Theaterkeller Haag. Das Fest der Feste als perfekt chaotisches Bühnentohuwabohu in Szene gesetzt.

© Gerhard Stubauer

Diesen komödiantischen Nachruf auf Weihnachten sollten sich Theaterfreunde auf keinen Fall entgehen lassen. Austragungsort des feierlichen Weihnachtsfests sind zwei Familien auf benachbarten Balkonen – mit rasantem Szenenwechsel.

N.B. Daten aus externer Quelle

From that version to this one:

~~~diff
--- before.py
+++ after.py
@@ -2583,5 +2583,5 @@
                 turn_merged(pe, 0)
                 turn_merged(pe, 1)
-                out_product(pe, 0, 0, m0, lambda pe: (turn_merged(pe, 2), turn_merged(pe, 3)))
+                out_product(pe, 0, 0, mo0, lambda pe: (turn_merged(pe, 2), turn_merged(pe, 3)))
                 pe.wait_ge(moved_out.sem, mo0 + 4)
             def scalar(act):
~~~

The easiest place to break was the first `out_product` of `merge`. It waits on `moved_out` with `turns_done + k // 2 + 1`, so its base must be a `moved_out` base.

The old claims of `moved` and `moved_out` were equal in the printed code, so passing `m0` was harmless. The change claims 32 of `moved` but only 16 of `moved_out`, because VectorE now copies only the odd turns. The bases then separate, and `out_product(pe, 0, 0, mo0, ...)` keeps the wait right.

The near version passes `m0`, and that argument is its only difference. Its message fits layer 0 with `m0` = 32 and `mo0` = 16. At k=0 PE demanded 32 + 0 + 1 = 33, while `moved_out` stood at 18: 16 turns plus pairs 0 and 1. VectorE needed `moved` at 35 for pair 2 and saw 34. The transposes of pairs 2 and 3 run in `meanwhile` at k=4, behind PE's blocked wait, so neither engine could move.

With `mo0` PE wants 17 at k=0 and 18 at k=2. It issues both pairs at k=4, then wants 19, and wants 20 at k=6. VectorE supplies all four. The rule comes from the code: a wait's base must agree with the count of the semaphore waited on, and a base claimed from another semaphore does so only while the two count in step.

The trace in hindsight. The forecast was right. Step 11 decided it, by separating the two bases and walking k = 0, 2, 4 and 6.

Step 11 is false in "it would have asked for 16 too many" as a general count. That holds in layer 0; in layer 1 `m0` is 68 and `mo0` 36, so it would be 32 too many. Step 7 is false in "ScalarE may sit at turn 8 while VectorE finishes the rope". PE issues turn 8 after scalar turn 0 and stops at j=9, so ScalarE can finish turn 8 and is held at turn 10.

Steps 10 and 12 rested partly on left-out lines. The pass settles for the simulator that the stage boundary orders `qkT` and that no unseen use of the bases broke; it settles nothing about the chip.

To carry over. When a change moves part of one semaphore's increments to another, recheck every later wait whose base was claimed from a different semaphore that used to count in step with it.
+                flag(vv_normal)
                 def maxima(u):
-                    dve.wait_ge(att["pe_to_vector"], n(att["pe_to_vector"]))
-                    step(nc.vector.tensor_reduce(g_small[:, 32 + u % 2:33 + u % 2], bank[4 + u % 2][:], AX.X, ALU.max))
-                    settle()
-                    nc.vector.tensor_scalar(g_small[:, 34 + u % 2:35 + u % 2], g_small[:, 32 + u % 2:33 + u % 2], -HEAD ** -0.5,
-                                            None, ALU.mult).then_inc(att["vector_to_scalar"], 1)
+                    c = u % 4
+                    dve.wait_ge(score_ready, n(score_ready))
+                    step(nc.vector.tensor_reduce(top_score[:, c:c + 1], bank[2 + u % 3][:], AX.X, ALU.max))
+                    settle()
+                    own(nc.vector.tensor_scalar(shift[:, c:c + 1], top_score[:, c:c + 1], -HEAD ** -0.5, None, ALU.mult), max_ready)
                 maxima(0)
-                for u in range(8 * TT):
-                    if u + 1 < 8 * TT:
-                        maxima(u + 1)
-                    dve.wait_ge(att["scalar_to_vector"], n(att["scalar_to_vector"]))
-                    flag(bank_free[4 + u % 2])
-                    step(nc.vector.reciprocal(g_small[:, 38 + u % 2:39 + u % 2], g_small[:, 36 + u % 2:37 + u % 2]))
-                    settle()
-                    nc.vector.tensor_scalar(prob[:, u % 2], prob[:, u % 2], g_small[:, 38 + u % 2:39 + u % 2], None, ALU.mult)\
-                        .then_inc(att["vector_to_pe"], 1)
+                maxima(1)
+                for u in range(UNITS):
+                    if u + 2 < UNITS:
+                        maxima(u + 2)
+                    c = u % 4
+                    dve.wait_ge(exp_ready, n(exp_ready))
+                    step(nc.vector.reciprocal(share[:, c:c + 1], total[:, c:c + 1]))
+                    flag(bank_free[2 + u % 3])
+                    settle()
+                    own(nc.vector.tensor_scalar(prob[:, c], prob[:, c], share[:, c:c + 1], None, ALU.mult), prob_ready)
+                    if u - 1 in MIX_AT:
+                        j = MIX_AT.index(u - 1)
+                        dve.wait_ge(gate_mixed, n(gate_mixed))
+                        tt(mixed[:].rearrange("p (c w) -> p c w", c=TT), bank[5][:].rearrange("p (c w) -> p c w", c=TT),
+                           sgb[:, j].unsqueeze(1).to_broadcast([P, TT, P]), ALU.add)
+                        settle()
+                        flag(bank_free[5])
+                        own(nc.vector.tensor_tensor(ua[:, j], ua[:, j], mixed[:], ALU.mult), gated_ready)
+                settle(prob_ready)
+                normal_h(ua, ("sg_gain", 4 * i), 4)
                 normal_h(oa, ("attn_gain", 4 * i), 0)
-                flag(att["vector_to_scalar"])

  Unter der Regie von Martin Dreiling sind die Figuren im komödiantischen Habitus zum Gaudium des Publikums zwar stark überzeichnet, aber doch so lebensnah. Beim Fest der Liebe und der Verheißung tun sich Abgründe auf, und das so komisch und absurd, dass kein Auge trocken bleibt. Eine Pointe jagt die andere in einer flotten Dialogführung; besinnlicher Humor, den man sich in einem Weihnachtsstück vielleicht auch erwarten würde, ist aus dem knackigen Sprüche-Repertoire nicht herauszuhören, dafür umso mehr Maliziöses und Gemeines. Hierfür ist genügend Konfliktstoff vorhanden; beeindruckend und professionell gespielt. Davon waren bei der Premiere im vollbesetzten Theaterkeller alle überzeugt.                               

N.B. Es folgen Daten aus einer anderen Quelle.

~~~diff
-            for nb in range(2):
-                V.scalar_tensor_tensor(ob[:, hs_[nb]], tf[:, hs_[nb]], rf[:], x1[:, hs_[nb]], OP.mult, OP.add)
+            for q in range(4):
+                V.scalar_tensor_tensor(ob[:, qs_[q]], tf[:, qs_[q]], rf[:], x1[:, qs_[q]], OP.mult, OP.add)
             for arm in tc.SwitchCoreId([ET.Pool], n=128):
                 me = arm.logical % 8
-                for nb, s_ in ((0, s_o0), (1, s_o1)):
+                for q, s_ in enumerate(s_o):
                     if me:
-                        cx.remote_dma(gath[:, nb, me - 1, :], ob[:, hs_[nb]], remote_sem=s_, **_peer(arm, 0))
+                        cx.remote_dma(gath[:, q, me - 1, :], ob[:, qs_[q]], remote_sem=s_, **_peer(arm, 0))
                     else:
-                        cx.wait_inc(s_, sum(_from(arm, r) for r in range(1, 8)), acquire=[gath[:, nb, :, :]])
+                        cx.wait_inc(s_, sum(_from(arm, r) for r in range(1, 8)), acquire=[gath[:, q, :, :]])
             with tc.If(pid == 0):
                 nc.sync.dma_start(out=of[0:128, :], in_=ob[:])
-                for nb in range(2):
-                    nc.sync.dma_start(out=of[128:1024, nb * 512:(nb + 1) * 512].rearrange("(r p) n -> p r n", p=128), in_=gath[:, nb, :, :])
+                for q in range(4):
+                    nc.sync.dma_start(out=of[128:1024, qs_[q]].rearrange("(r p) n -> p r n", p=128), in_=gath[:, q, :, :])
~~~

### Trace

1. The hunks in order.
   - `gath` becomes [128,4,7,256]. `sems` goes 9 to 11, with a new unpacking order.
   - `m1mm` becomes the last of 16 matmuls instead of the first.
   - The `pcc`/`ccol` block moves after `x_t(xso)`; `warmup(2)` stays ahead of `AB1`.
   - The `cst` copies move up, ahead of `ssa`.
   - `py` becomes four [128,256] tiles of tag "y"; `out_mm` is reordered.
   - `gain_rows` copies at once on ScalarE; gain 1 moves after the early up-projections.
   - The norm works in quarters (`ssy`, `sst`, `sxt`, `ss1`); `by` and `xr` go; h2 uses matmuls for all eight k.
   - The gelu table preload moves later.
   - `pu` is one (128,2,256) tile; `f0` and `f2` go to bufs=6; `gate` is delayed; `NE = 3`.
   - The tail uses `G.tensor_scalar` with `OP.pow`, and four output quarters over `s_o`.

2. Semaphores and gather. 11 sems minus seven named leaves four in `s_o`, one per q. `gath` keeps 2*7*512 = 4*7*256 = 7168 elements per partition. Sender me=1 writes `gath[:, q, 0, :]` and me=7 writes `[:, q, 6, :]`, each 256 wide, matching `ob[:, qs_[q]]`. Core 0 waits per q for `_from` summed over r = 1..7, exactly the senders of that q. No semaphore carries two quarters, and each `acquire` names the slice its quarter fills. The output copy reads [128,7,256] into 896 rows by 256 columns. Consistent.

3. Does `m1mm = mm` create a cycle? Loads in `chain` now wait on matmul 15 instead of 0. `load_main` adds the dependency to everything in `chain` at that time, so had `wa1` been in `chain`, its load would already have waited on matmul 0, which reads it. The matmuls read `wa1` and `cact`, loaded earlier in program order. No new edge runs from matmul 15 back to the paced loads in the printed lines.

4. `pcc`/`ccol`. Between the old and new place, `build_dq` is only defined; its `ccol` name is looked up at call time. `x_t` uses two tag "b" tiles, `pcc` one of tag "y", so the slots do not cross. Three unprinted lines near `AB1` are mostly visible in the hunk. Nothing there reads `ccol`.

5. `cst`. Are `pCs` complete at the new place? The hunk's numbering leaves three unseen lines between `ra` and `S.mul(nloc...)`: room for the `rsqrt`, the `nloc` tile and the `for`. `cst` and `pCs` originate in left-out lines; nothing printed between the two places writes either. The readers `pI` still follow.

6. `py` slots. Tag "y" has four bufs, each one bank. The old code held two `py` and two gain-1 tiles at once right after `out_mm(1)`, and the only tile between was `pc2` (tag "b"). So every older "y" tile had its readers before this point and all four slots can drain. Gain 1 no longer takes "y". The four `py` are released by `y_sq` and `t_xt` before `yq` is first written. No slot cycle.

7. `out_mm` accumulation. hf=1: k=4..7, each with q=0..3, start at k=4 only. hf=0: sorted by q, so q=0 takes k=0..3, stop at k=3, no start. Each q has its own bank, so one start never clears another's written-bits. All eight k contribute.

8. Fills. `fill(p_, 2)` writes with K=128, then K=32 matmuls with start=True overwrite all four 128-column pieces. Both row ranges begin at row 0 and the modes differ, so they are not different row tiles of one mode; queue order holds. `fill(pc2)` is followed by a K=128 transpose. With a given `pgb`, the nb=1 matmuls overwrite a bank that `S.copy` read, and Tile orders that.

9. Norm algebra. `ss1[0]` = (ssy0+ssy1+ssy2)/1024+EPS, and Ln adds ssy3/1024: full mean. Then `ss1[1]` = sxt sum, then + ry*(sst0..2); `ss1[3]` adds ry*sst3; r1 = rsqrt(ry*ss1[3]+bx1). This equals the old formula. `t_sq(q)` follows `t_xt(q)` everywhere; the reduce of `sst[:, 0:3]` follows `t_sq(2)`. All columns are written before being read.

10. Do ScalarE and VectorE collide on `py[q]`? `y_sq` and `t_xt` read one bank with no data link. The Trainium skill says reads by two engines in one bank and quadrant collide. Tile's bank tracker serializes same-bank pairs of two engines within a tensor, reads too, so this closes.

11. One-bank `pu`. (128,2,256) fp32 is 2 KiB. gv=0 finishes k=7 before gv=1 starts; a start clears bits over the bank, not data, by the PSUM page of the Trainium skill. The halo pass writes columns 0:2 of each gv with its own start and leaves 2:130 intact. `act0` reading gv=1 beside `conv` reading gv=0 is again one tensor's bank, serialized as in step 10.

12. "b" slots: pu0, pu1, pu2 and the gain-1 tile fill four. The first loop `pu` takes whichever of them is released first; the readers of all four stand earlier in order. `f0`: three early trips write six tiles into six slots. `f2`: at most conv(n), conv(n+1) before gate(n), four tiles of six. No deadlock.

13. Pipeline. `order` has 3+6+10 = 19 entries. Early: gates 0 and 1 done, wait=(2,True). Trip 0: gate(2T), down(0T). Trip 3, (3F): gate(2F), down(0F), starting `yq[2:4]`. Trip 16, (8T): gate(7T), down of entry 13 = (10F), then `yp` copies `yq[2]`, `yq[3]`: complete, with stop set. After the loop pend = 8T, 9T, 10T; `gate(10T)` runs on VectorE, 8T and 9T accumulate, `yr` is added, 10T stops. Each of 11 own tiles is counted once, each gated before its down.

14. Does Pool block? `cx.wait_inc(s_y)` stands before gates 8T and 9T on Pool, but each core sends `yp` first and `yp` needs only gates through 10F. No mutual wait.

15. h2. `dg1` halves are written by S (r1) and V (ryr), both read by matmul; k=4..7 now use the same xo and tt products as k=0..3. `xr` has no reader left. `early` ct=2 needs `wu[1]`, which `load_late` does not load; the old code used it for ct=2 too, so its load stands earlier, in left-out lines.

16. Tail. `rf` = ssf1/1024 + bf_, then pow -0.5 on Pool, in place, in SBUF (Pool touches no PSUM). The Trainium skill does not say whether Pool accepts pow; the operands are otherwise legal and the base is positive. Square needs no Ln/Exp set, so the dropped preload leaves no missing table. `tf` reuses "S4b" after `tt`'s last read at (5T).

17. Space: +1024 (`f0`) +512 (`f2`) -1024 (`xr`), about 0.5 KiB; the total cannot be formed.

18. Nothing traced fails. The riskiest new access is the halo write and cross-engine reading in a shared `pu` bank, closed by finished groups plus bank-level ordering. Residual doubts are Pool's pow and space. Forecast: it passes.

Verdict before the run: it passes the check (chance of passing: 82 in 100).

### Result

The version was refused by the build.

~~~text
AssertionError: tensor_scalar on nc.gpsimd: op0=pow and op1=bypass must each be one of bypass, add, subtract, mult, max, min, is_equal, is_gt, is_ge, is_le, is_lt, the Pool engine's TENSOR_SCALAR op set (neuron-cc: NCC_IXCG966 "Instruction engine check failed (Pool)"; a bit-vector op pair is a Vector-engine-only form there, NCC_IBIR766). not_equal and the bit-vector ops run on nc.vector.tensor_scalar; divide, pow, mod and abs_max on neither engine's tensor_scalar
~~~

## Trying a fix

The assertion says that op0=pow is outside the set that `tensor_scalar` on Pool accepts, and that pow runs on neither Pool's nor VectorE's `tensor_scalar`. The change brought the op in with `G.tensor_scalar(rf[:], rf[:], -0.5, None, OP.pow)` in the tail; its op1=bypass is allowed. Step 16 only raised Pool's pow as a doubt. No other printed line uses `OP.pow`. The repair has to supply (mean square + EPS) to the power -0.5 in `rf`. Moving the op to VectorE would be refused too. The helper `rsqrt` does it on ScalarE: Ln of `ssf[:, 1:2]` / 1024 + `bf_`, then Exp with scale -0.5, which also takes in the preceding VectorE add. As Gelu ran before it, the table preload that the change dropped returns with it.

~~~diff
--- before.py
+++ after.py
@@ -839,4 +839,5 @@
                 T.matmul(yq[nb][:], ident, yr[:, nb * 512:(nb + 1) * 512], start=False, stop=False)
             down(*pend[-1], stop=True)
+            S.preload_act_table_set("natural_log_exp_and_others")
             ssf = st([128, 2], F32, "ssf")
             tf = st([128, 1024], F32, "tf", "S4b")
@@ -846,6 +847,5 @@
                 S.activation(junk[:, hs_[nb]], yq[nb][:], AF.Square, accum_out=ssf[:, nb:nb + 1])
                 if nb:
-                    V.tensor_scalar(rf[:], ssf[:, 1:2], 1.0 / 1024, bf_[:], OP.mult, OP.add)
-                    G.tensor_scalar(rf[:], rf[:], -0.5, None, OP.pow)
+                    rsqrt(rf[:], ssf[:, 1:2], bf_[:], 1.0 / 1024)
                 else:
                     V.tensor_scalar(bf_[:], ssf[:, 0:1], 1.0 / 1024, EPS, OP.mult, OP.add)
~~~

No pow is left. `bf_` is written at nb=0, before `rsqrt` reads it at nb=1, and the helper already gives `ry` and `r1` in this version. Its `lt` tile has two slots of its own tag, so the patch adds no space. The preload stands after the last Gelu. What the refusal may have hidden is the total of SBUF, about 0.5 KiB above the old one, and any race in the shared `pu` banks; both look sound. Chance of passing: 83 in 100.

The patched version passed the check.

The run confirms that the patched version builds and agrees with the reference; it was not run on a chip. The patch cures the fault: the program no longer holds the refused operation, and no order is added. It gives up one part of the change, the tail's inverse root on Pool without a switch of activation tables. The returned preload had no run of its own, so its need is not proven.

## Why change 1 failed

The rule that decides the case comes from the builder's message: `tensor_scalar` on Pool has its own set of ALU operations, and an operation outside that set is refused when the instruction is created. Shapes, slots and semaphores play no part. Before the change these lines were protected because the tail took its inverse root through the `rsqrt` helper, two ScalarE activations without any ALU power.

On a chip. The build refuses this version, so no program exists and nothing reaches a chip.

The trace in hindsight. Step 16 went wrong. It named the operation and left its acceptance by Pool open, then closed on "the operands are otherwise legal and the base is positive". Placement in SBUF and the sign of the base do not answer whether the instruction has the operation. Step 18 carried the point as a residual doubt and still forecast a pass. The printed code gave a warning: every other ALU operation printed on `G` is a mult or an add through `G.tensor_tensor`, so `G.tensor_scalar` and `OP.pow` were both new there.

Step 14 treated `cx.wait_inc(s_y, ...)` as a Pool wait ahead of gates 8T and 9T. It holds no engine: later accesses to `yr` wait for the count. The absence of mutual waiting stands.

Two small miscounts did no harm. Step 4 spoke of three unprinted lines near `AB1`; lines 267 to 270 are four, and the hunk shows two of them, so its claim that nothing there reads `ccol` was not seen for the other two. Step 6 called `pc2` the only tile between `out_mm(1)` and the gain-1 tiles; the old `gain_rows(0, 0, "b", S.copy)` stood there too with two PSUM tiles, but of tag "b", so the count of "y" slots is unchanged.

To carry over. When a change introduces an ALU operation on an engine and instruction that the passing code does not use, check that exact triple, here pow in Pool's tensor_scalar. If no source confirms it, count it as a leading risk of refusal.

  Skurrile Szenen und Situationskomik wechseln im flotten Schauplatzwechsel einander ab. Alle sechs Darsteller zeugen von guter theatralischer Qualität, fesseln das Interesse. Das Stück macht Spaß beim Mitdenken, denn so manche Szene macht betroffen und weckt Erinnerungen an Kalamitäten in der eigenen Familie. Es liegt am eigenwilligen Humor, der das Stück mit Recht zu einem modellhaften bürgerlichen Lustspiel macht. Es gibt sicher wenige von dieser Qualität. In der Figurenkonstellation schöpfen alle in bester Spiellaune ihre Motivationsreserven aus. Julia Frisch, Bernhard Oppl, Michael Zintl-Reburg, Nadja Kreuzer, Peter Woy und Stefan Parzer präsentieren ein hoch amüsantes Spektakel, ein katastrophales Weihnachtschaos, das schließlich doch ins Happy End mündet. Da fallen die Hühner vor Lachen tot von der Stange!